Сейчас Гвоздь бубнит, полуприкрыв глаза:
– Ох и жизнь будет, Студент! Вот гляжу я на этих ублюдков близнят, думаю, повезет же вам. С ванной будете жить, образованные, и все такое… И вообще деньги скоро отменят. Гляди, каждый год снижение цен. Соображаешь, к чему дело идет?
– Ты чего, Гвоздь? – тихо спрашивает Инквизитор. – Пела Дуня про успех, а была одна на всех. Про заем забыл? На сколько снижают, на столько забирают. Ты свою месячную зарплатку каждый год отдаешь за облигации. Ты им сальдо, они тебе бульдо – и квиты.
– Закрой патефон, – бросает Гвоздь, почти не шевеля губами, как только настоящие фронтовики умеют, те, что не раз лежали вплотную к противнику. – Придет время – обязательные займы отменят. Ты мне парня не сбивай, его еще жизнь сбивать будет. Молодежь распоясать недолго.
Он молчит какое-то время, злясь на Инквизитора, с его языком.
– Я ему глаза не закрываю, – говорит он, кивая в сторону Студента. – Сам знаю, почем дурость обходится. Но про будущее он мечтать должен, не то вырастет, как хмель без нитки. Не поднимется ввысь. Ничего вокруг не увидит. Ты смотри, как народ окреп, себя осознал. Думаешь, на рейхстаге расписаться – это просто так пройдет?
– Ох-хо, – вздыхает Инквизитор. – Русь ты моя кабацкая! Общего рая жаждет, а вином утешается, дворцам радуется, в землянках живет.
– Цыц! – еще более насупленно говорит Гвоздь. – Ты, Инквизитор, с производством не связан, дело у тебя легкое, не видишь, чего надо. Сильно мы поднялись, сильно. Война много разорила, но много и науки. Мы вот сейчас новый грузовик ЗИС варганим – не хуже «студера». Даже покрепче. Движок еще бы посильнее – но это будет. Народ крепко работает. Ну, а чего ныть? Ныть – в штаны лить. Ты в него хорошее вкладывай, – кивает он на Студента. – А дерьмо в него само собой вкладывается.
– Резонно, – соглашается Инквизитор. – Тебе, Гвоздь, с твоими способностями, вверх идти надо бы.

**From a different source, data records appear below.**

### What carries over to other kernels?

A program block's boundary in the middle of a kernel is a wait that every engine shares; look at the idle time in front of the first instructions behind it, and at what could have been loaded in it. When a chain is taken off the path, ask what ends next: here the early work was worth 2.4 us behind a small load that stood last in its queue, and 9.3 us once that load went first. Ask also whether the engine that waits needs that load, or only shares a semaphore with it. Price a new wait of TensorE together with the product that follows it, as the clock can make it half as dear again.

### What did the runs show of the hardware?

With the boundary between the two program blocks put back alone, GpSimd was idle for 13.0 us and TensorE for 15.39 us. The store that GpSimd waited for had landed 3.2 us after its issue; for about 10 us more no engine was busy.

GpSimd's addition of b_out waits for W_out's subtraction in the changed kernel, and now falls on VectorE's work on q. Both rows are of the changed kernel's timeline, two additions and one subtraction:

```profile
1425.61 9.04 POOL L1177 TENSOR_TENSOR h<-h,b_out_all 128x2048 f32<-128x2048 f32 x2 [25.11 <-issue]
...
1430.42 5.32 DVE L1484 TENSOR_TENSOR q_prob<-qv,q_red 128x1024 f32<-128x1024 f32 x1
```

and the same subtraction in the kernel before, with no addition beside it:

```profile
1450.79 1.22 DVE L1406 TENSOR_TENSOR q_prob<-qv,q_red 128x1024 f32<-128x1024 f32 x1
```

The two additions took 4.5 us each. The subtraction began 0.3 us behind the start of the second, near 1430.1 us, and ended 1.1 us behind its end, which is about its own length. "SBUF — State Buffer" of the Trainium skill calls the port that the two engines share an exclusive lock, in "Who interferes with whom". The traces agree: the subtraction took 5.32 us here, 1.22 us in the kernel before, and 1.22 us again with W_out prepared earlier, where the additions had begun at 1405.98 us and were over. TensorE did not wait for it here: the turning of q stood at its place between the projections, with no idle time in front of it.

– Верховодов и без того теперь много разводится, – бурчит Гвоздь. – Вверх – не в атаку. И где они отсиживались? В цех без конца прибегают:«давай, давай!» Сегодня един такой был, – Гвоздь понижает голос. – Давай авральную неделю в честь дня рождения самого. Ну, мы, конечно, дадим. Вроде подарок, надо. Уважение! Ну, а эта канцелярская душа здесь при чем? Он что даст?
***
Вечер в «Полбанке» идет к закату. Уже отныл и удалился, шатаясь от вина и потерянной любви, Слюнтяй, уже двух-трех полуслучайных Арматура вывел на мороз отдохнуть, уже обо веем, кажется, переговорено – и боевые недавние дела перебрали, которых столько припасено в памяти, что, кажется, всю жизнь теперь только и вспоминать, и все семейные неурядицы перещелкали и разрешили до нового вечера, когда жизнь подбросит ворох новых, неожиданных, и дважды или трижды выносил Сашку-самовара Инженер, и за это время кто-то увел Люську, оставившую полстакана красненького – словно бы нарочно, для напоминания и зубовного скрежета Сашки, и в этот-то момент дверь, обитая по краям старым войлоком для теплоты, открывается – и холодок сразу прохватывает павильон. На пороге, вглядываясь, держа руки в карманах бушлатика, с белым шелковым шарфом, высоко повязанным на шее, стоит Чекарь, а над плечам Чекаря проглядывает ангельское личико Зуба, одного из шестерок. Осмотревшись, Чекарь здоровается, но не как все, глядя в угол Гвоздя, а бросает небрежно, словно бы не разбирая лиц. Он проходит к стойке Марьи Ивановны, и, резко обернувшись, стоит, уперев локти в доски стойки, и глядит в павильон, пока Зуб берет у Марьи Ивановны стаканы и выбирает из вазочки шоколадные конфеты получше. Чекарь любит сладкое.
Гвоздь темнеет лицом и стискивает пальцы. Чекарь – глава инвалидных урок, хозяин всего здешнего блатного мира, но у «Полбанки» особое положение, и Чекарь над ней не властен. Серьезная публика подобралась в павильоне, воевать с нею ему ни к чему. Димка видел Чекаря раза два-три, но лишь теперь может рассмотреть его внимательно. У первого инвалидского урки самая заурядная округлая физиономия, пожухлая от жизни, с сеточкой ранних морщин, положенные по моде фиксы во рту, твердые голубенькие глазки под козырьком кепки, – но как преображает человеческие лица осознание силы и власти! Соблазном преступной беззаботности и веселья веет от Чекаря, и невольно каждый поглядывает на его поблескивающие в свете голой лампочки под дощатым потолком стальные зубы.